[Items from a data source]
= Beginning of Section =

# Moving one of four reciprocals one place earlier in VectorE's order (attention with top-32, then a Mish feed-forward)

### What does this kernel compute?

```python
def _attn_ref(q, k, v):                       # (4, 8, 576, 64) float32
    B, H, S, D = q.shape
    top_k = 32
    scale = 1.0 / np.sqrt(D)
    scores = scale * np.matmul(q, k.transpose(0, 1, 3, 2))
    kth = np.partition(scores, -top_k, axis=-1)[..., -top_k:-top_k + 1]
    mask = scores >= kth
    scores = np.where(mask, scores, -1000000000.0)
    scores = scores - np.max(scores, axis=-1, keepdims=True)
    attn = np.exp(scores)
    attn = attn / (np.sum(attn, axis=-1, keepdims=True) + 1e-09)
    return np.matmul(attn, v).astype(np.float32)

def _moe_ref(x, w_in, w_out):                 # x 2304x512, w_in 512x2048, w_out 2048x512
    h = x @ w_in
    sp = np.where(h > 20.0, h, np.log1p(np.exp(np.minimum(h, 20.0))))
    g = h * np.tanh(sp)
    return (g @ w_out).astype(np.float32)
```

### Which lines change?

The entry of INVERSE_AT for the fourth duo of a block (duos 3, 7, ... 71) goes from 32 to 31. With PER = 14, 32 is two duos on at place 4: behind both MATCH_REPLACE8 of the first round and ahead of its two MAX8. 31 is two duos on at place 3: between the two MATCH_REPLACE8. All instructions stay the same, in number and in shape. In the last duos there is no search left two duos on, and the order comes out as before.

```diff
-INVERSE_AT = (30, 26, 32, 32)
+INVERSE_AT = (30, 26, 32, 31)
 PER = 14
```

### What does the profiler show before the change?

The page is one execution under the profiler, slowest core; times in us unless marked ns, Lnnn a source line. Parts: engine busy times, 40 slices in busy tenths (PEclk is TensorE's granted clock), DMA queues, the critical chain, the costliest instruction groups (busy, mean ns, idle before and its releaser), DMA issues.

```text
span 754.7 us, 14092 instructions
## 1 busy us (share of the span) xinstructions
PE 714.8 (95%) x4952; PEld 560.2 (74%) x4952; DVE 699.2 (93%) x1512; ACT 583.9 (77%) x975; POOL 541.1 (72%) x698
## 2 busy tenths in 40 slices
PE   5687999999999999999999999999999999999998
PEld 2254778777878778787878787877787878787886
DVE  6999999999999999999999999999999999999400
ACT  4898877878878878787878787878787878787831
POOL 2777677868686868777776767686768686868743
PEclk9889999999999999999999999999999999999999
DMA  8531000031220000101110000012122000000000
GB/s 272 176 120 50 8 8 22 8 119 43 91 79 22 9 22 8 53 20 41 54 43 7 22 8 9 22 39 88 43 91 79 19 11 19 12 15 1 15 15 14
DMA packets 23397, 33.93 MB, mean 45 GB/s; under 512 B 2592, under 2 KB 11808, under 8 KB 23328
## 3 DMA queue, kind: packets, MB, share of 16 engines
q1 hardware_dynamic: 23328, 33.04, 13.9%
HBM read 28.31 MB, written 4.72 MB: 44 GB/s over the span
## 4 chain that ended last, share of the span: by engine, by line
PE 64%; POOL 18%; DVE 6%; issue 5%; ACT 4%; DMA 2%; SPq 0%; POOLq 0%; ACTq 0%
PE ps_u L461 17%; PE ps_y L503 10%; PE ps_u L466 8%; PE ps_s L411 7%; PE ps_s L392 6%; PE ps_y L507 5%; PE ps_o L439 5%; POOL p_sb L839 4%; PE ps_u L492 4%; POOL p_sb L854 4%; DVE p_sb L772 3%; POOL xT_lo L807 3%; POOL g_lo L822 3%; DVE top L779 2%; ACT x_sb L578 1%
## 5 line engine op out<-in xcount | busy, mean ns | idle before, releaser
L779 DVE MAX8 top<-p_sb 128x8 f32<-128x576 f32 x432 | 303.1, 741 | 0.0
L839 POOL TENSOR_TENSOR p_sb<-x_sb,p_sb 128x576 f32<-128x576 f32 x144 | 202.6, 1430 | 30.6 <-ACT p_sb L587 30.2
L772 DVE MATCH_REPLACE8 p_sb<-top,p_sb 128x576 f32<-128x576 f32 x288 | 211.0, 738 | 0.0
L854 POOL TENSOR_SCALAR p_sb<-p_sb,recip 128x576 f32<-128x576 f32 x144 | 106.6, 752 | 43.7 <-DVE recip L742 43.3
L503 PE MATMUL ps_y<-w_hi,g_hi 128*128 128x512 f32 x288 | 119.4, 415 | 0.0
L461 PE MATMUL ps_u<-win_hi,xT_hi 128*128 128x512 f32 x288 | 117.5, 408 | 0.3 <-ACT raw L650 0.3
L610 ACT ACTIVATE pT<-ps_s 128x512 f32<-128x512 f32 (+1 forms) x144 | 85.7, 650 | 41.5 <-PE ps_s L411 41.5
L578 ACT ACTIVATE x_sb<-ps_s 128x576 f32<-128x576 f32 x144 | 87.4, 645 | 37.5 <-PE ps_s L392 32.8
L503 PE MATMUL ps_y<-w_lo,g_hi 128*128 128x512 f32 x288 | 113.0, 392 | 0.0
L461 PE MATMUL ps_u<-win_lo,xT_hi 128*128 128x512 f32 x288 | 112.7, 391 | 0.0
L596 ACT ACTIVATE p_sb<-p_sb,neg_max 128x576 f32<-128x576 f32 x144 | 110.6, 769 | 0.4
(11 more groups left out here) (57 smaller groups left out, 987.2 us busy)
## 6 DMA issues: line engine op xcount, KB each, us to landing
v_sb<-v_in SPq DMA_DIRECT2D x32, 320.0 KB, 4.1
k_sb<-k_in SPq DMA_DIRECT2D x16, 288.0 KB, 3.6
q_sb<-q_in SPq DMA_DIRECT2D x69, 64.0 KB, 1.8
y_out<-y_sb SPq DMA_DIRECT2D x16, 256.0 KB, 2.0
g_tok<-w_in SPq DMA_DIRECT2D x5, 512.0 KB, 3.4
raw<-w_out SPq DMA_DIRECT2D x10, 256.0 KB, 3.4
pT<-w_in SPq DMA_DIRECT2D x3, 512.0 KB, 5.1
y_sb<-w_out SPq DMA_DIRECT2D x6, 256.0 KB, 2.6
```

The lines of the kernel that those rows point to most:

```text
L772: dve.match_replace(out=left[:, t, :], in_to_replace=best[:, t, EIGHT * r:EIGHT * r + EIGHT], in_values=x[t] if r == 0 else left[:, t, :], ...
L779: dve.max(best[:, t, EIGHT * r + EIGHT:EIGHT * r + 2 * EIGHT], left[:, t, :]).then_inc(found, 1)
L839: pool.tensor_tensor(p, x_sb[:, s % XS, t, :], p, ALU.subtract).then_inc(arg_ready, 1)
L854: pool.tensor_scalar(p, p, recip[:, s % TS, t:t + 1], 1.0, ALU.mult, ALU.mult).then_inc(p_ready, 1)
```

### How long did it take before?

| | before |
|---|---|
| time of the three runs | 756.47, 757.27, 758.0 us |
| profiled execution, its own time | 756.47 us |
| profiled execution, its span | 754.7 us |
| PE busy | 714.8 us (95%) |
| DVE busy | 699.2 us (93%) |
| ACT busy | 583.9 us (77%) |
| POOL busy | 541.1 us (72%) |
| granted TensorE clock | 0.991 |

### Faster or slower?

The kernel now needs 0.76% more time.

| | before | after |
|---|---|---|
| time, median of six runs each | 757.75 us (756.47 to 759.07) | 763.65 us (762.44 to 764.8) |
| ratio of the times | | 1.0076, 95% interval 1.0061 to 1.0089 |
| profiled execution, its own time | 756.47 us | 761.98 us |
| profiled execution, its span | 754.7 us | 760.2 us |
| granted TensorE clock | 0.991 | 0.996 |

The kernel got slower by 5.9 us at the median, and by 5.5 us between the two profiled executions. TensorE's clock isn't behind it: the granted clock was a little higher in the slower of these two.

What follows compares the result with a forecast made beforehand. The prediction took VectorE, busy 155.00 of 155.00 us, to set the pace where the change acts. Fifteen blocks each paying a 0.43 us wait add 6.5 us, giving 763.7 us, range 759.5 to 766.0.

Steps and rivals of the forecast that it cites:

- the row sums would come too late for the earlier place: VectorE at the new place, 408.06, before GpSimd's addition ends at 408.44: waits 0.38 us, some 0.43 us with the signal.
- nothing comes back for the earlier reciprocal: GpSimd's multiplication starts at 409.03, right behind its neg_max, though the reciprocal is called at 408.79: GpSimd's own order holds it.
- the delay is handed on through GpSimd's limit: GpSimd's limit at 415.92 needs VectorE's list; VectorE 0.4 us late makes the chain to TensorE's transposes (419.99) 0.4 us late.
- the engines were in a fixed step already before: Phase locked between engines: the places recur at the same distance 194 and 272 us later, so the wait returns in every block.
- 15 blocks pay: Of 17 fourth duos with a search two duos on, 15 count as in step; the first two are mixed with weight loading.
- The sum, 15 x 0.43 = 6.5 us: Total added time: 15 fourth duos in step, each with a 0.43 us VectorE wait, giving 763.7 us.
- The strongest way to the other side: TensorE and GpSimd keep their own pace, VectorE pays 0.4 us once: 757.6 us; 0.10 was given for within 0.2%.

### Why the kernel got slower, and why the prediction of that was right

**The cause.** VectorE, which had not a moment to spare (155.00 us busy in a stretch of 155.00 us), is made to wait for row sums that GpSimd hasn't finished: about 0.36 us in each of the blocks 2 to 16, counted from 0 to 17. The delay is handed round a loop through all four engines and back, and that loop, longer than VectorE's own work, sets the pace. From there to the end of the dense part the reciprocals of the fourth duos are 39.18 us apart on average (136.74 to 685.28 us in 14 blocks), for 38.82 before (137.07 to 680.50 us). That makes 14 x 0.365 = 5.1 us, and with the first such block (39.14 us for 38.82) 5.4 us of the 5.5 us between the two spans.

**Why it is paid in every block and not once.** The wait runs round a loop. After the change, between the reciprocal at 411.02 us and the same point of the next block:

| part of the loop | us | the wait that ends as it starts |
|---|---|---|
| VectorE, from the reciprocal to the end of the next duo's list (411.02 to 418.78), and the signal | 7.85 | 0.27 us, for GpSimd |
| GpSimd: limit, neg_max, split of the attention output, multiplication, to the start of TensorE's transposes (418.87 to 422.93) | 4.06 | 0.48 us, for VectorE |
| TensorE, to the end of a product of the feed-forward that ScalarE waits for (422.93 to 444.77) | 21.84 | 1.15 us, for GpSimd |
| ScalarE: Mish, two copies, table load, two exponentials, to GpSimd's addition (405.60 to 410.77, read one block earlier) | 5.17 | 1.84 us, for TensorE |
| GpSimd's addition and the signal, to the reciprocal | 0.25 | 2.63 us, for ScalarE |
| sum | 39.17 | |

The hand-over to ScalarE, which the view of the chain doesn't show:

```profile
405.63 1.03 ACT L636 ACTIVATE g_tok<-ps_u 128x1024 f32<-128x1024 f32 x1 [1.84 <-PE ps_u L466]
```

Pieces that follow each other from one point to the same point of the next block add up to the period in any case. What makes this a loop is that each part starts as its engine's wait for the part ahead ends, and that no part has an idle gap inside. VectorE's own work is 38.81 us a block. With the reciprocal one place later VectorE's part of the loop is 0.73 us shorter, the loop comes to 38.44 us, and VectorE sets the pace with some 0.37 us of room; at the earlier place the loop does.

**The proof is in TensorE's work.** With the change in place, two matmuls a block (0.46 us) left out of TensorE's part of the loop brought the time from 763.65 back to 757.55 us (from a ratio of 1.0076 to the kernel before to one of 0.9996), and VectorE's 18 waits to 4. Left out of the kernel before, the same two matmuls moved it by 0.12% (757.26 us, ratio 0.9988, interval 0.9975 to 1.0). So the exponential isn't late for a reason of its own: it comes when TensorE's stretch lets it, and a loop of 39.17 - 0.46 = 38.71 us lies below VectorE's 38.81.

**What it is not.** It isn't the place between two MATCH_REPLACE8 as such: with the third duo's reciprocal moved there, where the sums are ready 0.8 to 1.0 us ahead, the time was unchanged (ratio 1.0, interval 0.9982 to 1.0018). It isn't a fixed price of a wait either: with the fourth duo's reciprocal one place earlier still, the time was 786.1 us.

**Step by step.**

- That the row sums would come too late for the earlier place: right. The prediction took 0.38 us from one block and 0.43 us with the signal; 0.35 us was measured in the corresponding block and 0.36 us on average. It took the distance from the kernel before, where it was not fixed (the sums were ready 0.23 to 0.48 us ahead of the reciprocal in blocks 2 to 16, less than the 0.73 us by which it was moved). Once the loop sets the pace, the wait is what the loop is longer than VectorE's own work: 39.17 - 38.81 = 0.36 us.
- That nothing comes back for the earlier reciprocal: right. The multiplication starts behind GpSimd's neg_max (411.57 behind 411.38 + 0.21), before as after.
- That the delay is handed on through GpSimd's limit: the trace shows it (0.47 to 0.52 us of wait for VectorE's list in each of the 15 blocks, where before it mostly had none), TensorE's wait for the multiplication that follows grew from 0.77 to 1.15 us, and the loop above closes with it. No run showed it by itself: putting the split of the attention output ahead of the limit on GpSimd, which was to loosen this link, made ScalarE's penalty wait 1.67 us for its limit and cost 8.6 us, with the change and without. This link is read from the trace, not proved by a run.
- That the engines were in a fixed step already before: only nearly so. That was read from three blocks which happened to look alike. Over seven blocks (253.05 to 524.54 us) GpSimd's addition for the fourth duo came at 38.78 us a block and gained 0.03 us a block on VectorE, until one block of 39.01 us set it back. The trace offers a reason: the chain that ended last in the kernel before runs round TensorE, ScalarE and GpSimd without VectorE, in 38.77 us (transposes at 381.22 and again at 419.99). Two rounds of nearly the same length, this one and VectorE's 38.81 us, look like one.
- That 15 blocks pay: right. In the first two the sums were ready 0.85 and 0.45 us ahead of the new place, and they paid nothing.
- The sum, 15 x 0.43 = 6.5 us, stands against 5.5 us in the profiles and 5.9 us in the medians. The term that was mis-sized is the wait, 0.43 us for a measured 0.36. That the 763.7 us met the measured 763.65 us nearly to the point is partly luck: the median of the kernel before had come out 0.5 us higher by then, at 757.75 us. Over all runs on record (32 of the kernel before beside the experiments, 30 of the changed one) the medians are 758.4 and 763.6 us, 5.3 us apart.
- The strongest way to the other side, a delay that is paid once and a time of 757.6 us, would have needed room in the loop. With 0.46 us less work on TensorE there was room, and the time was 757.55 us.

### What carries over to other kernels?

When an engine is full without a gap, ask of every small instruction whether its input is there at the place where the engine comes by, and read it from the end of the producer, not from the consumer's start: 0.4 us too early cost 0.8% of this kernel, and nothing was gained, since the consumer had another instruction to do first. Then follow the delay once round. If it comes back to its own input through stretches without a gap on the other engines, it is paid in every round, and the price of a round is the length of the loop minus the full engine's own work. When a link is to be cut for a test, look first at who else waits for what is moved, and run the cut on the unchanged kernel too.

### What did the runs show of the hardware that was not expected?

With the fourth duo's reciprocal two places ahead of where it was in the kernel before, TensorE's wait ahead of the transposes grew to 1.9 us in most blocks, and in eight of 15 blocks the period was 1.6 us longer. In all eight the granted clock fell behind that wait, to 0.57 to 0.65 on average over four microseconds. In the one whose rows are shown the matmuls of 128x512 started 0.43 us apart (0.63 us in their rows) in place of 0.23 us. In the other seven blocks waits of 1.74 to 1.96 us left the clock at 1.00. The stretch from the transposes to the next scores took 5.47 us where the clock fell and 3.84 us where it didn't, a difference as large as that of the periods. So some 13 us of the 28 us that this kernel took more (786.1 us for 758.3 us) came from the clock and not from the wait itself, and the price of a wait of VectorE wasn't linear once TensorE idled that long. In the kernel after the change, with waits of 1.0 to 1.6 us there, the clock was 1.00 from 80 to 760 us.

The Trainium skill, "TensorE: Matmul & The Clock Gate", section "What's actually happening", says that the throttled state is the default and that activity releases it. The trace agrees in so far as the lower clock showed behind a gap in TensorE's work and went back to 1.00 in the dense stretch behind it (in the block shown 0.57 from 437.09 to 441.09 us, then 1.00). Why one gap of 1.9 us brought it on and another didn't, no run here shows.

= End of Section =

Please determine how many lines in the entries contain the word "shape" and answer with the number alone.

> **Task answer**
2